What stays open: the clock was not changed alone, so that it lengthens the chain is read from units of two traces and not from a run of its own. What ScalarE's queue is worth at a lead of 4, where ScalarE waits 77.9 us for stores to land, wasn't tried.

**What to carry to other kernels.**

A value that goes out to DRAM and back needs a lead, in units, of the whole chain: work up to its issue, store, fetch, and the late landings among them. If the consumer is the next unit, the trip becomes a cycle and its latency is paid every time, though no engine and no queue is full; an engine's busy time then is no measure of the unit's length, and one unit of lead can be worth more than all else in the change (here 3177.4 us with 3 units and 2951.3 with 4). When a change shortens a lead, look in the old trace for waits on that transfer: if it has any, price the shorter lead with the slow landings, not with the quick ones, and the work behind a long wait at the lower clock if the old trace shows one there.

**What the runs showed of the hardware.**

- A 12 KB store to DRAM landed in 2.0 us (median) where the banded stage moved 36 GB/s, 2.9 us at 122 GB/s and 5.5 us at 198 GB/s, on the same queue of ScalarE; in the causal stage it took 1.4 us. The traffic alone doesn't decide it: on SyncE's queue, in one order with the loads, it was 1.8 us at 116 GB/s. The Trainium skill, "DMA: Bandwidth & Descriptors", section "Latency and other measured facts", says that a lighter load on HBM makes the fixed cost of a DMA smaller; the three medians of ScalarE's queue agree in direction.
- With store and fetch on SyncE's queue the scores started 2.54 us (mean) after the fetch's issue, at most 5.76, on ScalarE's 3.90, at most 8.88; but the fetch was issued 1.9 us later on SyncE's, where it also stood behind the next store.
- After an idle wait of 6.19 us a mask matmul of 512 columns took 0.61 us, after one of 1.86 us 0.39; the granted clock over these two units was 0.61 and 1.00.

********************

§ What you will do: What you should output is every line of the records above, from the first through the line containing "of the hardware.**", unchanged.

§ Problem solution:
What stays open: the clock was not changed alone, so that it lengthens the chain is read from units of two traces and not from a run of its own. What ScalarE's queue is worth at a lead of 4, where ScalarE waits 77.9 us for stores to land, wasn't tried.

**What to carry to other kernels.**

A value that goes out to DRAM and back needs a lead, in units, of the whole chain: work up to its issue, store, fetch, and the late landings among them. If the consumer is the next unit, the trip becomes a cycle and its latency is paid every time, though no engine and no queue is full; an engine's busy time then is no measure of the unit's length, and one unit of lead can be worth more than all else in the change (here 3177.4 us with 3 units and 2951.3 with 4). When a change shortens a lead, look in the old trace for waits on that transfer: if it has any, price the shorter lead with the slow landings, not with the quick ones, and the work behind a long wait at the lower clock if the old trace shows one there.

**What the runs showed of the hardware.**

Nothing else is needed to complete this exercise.